Once on the island, the researchers caught vampire bats by laying nets around cows, whose blood these bats feed upon. They put the bats on a special treadmill in a plexiglass cage and filmed the animals’ movements on the machine as its speed gradually increased.

At low speeds of 0.12 to 0.56 meters per second (0.27 to 1.3 miles per hour), the vampire bats tucked their wings out of the way and walked on their wrists and feet in a way similar to dogs.

What surprised him, Riskin said, was that “when the treadmill got going really fast, they started running.”

At speeds of 0.28 meters per second to 1.14 meters per second (0.63 to 2.5 miles per hour), the vampire bats broke into their unique, forelimb-driven bounding gait.

Carter, who was filming the bats at the time, was completely taken aback.

He recalls asking the other two, ‘”What is that? What are they doing?”‘

“I was expecting that they would give me some kind of answer, but they just looked at each other and everyone had their eyes wide open,” he said. “That’s when I realized that if they had never seen it, no one had seen it.”

His thought at that moment was, “Wow, we’re the first people in the world to see a bat running in that way.”

“It’s like a front wheel drive, that’s what Dan calls it,” Carter said about the bats’ motion. Riskin and Hermanson explained in the science magazine Nature, where their study was published, that the bats have this unique gait because ” … the forelimbs instead of the hindlimbs are recruited for force production as the wings are much more powerful than the legs.”

“On a bigger treadmill, [they] could go at least twice as fast as we had them going,” Riskin said.

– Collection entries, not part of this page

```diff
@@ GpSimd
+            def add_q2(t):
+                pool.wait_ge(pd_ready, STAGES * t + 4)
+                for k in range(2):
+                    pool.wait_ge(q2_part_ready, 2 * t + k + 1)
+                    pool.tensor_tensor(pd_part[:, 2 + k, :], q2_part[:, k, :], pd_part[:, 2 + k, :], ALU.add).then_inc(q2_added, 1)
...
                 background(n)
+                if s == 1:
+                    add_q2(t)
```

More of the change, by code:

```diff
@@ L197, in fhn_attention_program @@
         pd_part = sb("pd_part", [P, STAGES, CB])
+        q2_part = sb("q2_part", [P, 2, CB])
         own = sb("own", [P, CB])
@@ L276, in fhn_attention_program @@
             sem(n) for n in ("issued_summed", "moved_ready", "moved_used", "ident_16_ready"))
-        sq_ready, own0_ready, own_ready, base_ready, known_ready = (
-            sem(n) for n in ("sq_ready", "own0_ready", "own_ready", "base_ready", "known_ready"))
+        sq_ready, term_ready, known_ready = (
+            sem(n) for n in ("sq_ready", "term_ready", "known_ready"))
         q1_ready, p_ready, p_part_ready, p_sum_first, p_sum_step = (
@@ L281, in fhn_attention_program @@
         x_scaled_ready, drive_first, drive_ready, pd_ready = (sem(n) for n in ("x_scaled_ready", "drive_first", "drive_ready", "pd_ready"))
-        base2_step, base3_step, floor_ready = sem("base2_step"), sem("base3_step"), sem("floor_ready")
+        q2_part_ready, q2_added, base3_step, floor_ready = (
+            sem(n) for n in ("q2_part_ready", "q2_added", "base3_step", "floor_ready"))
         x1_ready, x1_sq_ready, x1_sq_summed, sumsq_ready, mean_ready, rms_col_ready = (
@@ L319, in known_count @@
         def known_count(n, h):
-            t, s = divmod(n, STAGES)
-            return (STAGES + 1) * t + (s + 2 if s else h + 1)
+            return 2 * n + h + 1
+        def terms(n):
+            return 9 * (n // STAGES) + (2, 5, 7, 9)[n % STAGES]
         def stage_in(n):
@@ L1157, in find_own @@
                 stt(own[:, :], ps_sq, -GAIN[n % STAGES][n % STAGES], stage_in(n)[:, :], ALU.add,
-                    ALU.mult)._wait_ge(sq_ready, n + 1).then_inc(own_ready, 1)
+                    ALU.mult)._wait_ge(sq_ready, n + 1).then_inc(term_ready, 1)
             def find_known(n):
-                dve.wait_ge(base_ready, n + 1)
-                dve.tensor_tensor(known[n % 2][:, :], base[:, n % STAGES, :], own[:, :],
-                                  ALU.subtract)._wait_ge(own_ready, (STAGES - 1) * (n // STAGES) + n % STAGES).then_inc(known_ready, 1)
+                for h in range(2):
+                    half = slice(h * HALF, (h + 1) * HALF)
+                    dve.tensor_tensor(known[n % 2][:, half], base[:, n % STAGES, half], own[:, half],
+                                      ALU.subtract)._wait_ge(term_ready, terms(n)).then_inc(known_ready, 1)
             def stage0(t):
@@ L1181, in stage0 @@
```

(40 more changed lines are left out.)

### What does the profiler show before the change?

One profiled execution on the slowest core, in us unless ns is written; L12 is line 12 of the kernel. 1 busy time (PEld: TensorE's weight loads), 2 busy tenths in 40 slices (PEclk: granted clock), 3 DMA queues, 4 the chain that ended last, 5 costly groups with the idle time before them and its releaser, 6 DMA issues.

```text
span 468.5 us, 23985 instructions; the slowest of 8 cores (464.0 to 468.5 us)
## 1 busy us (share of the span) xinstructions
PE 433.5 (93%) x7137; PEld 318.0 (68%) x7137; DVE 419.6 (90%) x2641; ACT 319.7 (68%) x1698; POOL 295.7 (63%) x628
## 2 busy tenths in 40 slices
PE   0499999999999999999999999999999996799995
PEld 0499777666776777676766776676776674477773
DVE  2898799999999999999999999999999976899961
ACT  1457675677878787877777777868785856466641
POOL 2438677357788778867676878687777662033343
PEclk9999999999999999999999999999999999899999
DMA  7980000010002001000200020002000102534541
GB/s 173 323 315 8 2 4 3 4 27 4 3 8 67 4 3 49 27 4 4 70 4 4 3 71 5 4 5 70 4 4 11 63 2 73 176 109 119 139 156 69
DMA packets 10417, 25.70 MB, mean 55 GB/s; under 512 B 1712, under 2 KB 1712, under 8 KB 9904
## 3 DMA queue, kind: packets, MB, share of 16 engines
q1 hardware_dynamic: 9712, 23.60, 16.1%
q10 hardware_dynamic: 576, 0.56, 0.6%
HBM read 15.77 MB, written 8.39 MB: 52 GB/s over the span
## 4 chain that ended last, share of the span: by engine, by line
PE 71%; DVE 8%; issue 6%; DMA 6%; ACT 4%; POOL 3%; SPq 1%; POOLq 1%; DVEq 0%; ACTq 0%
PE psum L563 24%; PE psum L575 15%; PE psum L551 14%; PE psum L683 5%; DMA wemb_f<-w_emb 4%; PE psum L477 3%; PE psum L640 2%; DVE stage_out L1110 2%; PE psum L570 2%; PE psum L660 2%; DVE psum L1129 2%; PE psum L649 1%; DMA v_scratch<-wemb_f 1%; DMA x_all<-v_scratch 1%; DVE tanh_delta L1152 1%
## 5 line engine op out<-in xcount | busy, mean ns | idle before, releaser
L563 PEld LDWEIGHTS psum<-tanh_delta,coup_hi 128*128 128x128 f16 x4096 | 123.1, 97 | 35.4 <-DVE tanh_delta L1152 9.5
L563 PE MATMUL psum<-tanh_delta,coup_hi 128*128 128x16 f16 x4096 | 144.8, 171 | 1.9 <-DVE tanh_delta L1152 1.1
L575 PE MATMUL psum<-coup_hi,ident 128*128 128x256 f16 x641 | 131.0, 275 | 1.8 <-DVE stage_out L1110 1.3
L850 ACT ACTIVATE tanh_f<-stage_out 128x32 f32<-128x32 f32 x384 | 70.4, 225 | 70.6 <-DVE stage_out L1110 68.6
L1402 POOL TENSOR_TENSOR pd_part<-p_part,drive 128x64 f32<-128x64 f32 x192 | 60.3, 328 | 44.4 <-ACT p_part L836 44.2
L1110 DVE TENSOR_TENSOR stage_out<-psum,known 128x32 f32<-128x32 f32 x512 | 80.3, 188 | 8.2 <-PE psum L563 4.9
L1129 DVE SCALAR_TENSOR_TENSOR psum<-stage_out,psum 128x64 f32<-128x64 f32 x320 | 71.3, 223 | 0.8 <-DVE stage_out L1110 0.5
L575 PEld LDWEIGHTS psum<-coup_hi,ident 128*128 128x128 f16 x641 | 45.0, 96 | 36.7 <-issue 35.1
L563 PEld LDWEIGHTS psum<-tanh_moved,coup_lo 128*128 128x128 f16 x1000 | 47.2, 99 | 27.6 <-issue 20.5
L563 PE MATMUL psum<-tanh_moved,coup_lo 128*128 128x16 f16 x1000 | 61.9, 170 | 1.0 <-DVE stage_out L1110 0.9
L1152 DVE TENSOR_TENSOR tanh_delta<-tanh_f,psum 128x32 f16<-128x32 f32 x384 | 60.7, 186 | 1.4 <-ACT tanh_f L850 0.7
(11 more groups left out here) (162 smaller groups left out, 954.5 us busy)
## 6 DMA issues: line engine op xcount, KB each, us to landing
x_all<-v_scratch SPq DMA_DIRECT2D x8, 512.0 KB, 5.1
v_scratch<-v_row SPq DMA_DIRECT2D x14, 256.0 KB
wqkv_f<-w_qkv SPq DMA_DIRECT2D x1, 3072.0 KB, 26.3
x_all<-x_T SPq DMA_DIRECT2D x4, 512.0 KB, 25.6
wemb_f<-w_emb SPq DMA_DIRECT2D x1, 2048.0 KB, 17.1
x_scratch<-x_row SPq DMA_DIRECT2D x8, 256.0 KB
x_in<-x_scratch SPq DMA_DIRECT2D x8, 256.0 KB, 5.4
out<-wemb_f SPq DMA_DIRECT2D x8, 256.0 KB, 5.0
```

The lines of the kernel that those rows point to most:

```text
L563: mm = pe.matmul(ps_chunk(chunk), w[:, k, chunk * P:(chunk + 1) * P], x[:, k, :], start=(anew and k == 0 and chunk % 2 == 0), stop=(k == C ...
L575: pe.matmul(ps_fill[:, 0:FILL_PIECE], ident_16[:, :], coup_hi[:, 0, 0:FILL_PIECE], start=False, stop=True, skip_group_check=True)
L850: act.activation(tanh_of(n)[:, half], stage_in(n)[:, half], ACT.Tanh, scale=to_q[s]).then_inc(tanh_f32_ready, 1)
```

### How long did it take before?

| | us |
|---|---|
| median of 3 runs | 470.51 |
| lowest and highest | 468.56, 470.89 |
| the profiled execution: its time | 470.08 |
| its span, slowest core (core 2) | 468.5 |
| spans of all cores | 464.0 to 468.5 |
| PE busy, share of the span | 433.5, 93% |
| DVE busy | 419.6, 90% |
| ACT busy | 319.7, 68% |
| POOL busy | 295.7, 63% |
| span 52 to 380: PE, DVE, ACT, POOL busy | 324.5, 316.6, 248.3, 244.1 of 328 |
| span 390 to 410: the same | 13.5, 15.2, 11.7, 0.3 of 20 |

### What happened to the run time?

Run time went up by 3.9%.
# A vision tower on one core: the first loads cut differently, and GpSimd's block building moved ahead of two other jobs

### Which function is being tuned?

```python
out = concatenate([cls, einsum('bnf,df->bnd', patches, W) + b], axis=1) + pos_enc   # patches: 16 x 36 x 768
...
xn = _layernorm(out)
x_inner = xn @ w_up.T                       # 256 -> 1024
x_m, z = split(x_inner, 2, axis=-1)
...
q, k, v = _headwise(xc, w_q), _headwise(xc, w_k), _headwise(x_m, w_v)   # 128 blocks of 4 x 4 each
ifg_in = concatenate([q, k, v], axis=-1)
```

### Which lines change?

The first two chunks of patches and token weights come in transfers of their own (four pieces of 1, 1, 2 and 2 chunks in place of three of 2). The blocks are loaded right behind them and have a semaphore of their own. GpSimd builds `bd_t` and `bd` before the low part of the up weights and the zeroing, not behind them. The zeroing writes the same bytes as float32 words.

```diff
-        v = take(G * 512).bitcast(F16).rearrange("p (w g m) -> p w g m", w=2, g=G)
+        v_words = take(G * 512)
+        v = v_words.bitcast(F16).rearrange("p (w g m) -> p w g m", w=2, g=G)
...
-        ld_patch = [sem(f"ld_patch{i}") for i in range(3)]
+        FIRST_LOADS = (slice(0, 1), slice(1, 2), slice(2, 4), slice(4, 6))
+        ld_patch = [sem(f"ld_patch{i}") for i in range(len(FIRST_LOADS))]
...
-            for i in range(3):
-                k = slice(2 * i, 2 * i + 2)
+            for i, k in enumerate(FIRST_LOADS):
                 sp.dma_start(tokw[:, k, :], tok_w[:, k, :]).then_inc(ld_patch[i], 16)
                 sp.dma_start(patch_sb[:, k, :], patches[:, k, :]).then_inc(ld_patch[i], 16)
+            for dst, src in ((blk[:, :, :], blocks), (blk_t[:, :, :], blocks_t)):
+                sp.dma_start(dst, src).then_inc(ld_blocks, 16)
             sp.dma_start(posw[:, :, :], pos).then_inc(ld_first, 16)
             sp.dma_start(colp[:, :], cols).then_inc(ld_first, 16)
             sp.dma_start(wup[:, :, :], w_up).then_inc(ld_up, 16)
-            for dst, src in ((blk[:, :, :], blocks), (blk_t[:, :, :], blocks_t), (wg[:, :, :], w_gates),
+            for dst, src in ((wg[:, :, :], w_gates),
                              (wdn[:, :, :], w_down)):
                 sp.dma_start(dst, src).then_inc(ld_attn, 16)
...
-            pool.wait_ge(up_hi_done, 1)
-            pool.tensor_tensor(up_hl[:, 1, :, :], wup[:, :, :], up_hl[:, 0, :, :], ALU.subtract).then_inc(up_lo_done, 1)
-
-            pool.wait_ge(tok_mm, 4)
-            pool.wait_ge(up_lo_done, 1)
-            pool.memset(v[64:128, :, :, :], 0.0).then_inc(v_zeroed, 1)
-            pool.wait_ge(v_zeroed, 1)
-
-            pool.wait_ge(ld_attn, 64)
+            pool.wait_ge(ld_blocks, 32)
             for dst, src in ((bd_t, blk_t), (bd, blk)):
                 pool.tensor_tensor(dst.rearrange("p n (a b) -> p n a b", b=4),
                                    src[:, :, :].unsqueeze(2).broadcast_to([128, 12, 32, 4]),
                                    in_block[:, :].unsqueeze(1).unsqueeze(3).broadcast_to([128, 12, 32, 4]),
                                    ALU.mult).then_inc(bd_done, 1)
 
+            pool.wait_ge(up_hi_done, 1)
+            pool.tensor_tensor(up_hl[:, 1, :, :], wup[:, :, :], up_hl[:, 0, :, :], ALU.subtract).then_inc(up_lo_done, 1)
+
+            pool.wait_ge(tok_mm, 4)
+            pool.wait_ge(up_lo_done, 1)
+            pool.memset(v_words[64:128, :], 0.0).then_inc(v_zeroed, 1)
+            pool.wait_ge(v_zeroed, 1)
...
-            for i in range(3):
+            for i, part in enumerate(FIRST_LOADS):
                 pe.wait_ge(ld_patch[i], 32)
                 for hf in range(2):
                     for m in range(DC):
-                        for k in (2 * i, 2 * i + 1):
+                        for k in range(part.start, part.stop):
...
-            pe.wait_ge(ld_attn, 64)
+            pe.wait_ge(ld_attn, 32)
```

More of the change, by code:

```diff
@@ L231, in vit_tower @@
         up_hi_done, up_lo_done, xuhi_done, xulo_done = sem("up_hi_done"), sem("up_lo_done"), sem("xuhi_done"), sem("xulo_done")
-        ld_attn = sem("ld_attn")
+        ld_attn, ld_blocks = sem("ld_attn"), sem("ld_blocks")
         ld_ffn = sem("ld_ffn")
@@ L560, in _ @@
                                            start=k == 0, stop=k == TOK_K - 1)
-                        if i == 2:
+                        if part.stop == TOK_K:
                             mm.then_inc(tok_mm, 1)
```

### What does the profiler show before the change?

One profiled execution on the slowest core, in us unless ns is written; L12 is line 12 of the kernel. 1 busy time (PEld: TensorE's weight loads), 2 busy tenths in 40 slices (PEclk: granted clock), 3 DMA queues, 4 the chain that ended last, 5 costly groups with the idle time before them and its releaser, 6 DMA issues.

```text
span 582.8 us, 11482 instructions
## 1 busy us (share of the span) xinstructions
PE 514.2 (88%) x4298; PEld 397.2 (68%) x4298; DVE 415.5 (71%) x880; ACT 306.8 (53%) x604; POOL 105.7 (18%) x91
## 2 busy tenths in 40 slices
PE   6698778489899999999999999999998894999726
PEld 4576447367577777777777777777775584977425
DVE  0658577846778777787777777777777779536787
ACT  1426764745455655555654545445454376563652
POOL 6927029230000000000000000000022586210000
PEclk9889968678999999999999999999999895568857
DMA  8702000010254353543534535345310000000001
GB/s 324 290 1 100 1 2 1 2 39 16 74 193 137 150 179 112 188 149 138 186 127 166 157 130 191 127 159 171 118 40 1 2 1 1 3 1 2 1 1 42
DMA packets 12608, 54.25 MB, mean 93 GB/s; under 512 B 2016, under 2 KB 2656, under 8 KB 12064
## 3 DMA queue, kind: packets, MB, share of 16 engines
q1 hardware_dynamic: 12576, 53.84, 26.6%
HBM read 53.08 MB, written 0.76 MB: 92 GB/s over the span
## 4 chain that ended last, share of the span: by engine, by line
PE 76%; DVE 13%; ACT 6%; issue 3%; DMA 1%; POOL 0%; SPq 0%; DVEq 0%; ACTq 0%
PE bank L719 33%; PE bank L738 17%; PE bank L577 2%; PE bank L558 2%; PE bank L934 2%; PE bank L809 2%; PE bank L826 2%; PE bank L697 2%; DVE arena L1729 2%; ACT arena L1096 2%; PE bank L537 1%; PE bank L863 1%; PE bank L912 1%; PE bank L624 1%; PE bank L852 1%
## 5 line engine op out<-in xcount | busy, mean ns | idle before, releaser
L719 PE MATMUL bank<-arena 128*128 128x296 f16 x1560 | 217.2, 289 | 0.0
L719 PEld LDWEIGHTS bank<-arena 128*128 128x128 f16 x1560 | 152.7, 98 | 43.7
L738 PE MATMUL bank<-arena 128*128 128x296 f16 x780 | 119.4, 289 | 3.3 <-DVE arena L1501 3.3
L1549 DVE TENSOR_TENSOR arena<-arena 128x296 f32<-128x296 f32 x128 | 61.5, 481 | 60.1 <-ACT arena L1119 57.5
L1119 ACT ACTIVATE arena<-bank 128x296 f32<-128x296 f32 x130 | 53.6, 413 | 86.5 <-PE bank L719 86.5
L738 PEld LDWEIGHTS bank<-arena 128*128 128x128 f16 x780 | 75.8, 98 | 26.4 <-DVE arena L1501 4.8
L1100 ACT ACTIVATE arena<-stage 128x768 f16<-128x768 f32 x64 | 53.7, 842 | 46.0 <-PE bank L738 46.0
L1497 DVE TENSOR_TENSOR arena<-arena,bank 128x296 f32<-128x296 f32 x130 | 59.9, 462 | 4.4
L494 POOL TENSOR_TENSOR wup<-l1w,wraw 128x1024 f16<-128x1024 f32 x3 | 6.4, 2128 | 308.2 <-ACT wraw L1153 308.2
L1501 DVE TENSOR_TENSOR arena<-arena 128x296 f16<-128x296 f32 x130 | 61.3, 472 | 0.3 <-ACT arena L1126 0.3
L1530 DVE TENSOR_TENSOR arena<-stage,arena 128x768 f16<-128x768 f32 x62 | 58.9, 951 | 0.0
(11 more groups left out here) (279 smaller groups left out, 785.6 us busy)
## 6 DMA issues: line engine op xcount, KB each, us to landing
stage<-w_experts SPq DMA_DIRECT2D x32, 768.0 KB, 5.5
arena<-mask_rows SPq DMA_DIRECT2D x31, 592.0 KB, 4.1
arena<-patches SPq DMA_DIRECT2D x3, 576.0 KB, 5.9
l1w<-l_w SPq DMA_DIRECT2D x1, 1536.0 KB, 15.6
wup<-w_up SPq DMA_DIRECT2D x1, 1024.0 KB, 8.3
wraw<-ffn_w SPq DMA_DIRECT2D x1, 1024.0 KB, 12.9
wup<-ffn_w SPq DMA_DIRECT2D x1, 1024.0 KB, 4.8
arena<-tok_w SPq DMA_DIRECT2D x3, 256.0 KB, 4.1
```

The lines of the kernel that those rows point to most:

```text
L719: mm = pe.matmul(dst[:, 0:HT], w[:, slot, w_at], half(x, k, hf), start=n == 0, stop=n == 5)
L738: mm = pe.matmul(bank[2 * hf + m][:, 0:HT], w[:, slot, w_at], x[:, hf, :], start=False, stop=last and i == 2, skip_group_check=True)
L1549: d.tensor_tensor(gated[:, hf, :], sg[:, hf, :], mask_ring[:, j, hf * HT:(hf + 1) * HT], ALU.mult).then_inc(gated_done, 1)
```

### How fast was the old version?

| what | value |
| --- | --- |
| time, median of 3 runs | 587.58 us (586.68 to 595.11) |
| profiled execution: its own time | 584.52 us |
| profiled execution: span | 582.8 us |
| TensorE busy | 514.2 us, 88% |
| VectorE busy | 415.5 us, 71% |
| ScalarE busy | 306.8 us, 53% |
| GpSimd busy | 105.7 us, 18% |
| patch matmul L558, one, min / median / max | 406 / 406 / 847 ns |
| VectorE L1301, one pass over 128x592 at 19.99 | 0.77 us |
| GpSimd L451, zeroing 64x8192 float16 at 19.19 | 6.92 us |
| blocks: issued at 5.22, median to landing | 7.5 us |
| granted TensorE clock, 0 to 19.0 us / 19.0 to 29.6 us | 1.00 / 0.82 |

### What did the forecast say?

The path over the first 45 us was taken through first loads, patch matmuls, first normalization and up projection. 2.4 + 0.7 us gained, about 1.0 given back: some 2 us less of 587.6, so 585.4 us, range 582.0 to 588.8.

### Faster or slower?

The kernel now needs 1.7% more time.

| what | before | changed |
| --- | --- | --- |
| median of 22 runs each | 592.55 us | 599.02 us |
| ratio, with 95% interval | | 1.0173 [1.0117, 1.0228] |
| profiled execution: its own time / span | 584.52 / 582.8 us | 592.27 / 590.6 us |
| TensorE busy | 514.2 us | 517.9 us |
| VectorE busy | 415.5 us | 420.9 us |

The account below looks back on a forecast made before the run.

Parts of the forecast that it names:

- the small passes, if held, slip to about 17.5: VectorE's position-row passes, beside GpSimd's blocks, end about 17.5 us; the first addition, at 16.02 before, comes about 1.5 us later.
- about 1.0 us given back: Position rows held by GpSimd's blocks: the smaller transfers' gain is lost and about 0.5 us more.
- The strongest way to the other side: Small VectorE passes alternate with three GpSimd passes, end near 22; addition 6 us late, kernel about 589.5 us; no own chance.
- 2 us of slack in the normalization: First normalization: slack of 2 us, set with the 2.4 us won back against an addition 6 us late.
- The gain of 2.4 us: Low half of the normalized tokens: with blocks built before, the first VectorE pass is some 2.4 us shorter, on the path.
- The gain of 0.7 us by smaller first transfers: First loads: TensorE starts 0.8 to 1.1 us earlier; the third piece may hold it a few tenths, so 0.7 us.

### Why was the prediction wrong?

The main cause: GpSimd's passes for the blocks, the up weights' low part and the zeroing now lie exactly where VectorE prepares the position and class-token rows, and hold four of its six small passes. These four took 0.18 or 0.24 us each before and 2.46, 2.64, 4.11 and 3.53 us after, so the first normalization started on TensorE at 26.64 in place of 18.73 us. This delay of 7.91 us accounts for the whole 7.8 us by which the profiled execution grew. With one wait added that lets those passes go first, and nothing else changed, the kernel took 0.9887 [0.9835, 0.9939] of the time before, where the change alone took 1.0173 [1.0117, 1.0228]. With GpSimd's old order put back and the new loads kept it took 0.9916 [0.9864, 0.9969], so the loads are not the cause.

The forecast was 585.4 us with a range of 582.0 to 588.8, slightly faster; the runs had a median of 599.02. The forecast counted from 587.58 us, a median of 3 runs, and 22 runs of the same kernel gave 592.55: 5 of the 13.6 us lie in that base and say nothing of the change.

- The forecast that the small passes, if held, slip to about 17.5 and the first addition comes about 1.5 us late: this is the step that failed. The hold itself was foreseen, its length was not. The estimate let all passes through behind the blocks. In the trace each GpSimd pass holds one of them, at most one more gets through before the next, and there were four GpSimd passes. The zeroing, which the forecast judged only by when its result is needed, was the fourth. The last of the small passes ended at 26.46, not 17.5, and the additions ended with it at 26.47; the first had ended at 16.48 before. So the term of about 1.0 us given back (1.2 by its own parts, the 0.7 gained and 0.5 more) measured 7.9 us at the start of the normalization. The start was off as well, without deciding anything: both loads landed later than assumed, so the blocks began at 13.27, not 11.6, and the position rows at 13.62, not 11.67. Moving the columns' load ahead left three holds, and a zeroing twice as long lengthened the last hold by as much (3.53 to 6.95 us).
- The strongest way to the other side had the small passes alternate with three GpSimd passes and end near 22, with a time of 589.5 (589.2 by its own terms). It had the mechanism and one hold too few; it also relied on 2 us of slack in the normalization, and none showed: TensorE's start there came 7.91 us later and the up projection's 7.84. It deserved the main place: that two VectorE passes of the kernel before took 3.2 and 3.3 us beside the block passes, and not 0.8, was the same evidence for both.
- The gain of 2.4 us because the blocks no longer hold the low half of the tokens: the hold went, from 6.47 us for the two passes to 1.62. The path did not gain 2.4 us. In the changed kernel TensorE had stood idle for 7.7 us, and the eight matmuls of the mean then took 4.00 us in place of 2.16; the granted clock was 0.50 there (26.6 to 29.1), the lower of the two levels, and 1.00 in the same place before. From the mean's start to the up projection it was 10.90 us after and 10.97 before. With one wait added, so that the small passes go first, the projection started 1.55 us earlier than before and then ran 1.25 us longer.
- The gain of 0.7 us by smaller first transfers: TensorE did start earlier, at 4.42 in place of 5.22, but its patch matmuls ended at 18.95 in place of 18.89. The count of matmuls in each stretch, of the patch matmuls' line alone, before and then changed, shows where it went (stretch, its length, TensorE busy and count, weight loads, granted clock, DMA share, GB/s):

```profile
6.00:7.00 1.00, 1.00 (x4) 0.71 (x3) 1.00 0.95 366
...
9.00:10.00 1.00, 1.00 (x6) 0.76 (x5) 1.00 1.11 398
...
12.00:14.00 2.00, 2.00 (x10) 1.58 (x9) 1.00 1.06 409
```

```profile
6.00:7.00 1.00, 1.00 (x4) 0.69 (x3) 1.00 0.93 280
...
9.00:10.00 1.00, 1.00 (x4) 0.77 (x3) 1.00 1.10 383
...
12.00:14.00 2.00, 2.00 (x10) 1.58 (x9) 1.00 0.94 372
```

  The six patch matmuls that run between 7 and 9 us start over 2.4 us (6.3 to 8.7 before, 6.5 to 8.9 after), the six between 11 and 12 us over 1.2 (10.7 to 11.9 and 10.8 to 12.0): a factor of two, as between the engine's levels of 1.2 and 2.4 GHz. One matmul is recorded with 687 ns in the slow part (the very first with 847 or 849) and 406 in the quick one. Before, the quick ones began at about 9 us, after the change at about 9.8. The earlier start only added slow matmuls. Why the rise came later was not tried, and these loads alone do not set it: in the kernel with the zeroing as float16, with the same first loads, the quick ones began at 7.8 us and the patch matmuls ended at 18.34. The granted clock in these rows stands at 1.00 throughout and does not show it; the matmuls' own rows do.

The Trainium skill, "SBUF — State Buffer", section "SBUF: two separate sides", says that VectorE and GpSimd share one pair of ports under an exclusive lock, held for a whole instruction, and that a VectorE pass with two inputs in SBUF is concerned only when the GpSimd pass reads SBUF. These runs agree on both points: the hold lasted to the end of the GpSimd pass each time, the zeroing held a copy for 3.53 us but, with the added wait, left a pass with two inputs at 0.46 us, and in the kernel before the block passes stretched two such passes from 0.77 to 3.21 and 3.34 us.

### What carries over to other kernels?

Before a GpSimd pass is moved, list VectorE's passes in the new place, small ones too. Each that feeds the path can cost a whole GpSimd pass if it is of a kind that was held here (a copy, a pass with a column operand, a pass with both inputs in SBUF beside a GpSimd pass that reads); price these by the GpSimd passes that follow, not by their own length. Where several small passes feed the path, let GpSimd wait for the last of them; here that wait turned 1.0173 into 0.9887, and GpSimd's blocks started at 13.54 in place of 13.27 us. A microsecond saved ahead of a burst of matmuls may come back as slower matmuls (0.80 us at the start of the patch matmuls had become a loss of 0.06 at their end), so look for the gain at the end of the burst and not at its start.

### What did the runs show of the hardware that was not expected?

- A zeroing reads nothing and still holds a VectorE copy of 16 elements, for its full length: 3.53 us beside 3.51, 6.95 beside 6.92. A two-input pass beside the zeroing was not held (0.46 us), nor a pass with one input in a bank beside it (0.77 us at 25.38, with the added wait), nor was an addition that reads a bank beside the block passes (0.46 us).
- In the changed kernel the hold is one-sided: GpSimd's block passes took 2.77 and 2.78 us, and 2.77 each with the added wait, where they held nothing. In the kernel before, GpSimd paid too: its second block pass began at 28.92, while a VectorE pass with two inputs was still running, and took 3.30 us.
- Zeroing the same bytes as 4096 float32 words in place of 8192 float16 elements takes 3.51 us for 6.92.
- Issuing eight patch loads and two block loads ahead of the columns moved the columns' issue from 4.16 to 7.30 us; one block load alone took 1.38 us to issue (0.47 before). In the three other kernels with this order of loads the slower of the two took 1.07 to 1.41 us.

Unlike cats and dogs that inherited their ability to run from a common ancestor, “vampire bats evolved the ability to run by themselves,” Riskin said. He believes they may have done so in the days when they were feeding on animals smaller and nimbler than cows, pigs and horses. If their prey moved away as they were feeding, vampire bats could just run a short distance after them instead of flying to catch up with them.

These bats’ terrestrial agility comes in handy when they maneuver around prey many times larger than they are. Cows, for example, can step on them and crush them if they do not get out of the way.

“Vampire bats are good on the ground because it’s very dangerous … they need to be quick,” Riskin said.

Footage of the bats running was an eye-opener for many biologists.

“I was totally surprised,” said Thomas Kunz, a bat expert and director for the Center for Ecology and Conservation Biology at Boston University. “I’m well aware that bats can run … the uniqueness of the discovery is the galloping locomotion they use.” He continued, “It raises questions about what kind of terrestrial locomotion might be present in other bats.”

To help answer that question, Riskin next plans to study the ground movement of an insect-eating New Zealand bat and compare its walk to that of the common vampire bat.

Understanding how these animals move is important, Hermanson said, because “a lot of the information about biology can be translated into other fields.” He pointed out that the Mars Rover, for example, draws upon the locomotion patterns of several animals in its design.